Principle:Eventual Inc Daft Streaming Row Iteration
| Knowledge Sources | |
|---|---|
| Domains | Data_Engineering, Streaming |
| Last Updated | 2026-02-08 00:00 GMT |
Overview
Technique for streaming DataFrame results row-by-row without materializing the entire dataset in memory.
Description
Streaming iteration yields rows one at a time from a buffered execution pipeline, enabling processing of datasets larger than memory. Supports configurable buffer sizes to control the tradeoff between throughput and memory consumption. Rows can be returned in either Python-native format (with type coercion) or as Arrow scalars for efficient handling of nested data.
Usage
Use streaming row iteration when you need to process results incrementally without loading all data into memory.
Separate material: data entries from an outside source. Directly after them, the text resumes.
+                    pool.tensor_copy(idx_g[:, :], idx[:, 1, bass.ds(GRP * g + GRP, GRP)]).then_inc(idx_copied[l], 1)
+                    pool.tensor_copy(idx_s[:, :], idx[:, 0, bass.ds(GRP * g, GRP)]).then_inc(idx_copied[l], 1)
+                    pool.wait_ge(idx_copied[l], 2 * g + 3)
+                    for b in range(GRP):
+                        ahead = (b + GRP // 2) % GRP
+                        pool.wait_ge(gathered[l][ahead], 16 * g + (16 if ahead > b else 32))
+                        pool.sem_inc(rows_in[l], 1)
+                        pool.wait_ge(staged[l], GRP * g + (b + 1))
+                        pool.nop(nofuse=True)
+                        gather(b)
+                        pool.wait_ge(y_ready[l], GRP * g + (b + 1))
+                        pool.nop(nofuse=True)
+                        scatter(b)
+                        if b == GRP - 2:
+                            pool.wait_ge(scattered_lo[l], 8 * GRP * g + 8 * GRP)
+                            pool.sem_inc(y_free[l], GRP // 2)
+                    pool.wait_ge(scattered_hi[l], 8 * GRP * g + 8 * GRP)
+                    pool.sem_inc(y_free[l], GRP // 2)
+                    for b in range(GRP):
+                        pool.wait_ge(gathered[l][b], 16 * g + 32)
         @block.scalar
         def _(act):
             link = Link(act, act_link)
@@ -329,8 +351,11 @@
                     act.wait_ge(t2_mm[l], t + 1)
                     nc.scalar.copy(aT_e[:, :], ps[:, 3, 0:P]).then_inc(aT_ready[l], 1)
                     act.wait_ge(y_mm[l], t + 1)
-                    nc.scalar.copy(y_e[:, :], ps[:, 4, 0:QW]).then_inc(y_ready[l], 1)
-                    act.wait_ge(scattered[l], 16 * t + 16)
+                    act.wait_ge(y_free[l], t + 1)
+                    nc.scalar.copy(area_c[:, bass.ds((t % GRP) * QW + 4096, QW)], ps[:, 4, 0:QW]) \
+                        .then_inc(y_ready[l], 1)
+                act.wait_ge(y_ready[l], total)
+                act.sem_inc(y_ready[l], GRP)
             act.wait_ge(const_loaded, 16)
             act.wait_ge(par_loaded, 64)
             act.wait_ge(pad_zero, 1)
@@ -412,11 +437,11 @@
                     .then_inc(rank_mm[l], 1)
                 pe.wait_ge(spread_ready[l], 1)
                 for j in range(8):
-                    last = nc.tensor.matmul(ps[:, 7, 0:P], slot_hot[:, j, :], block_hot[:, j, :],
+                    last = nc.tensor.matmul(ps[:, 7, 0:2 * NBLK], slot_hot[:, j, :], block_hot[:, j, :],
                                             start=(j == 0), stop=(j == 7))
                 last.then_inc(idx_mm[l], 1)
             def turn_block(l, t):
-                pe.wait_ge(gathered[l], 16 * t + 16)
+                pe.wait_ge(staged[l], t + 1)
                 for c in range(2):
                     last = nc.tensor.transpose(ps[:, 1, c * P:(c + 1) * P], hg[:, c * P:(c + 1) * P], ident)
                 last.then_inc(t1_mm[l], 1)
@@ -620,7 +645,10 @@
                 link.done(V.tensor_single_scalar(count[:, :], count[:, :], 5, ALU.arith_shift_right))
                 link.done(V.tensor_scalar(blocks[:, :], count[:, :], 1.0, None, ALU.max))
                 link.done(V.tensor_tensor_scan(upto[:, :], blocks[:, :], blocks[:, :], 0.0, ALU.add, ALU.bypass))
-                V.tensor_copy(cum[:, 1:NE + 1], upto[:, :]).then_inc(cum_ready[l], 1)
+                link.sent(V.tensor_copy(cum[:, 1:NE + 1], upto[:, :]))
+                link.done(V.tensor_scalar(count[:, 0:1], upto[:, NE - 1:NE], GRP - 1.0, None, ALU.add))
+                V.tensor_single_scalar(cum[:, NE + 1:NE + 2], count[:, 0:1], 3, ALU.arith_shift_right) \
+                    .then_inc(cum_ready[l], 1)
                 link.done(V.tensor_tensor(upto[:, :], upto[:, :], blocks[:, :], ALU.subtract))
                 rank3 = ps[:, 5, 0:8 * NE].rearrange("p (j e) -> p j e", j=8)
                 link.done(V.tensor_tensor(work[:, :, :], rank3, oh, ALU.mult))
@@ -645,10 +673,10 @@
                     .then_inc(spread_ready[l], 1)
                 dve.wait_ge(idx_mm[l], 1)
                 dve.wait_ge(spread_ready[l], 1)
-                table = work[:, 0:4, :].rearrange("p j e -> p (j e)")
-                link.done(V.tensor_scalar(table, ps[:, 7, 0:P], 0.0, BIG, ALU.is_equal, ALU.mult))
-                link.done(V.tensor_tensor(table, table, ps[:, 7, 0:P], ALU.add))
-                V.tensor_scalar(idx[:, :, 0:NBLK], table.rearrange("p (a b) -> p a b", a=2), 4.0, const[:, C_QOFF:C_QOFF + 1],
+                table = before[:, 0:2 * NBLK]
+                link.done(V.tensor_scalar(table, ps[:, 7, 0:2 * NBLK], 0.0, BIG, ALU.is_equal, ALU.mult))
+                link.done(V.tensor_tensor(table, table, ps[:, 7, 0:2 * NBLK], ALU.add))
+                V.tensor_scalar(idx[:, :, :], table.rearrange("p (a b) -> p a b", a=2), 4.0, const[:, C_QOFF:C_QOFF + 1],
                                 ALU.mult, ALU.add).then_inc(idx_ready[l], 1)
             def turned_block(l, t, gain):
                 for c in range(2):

Common scenarios include writing rows to an external system, streaming results to a client, or processing datasets that exceed available RAM.
Theoretical Basis
Iterator-based streaming pattern with backpressure through configurable buffer sizes. The execution pipeline produces partitions asynchronously while the consumer pulls rows on demand:
buffer = BoundedQueue(size=results_buffer_size)
# Producer (async)
for each partition P in execution_plan:
buffer.put(P) # blocks when buffer full (backpressure)
# Consumer (iterator)
for each partition P in buffer:
for each row R in P:
yield dict(col_name -> R[col])
Setting results_buffer_size=None removes the buffer limit, allowing maximum throughput at the cost of higher memory usage.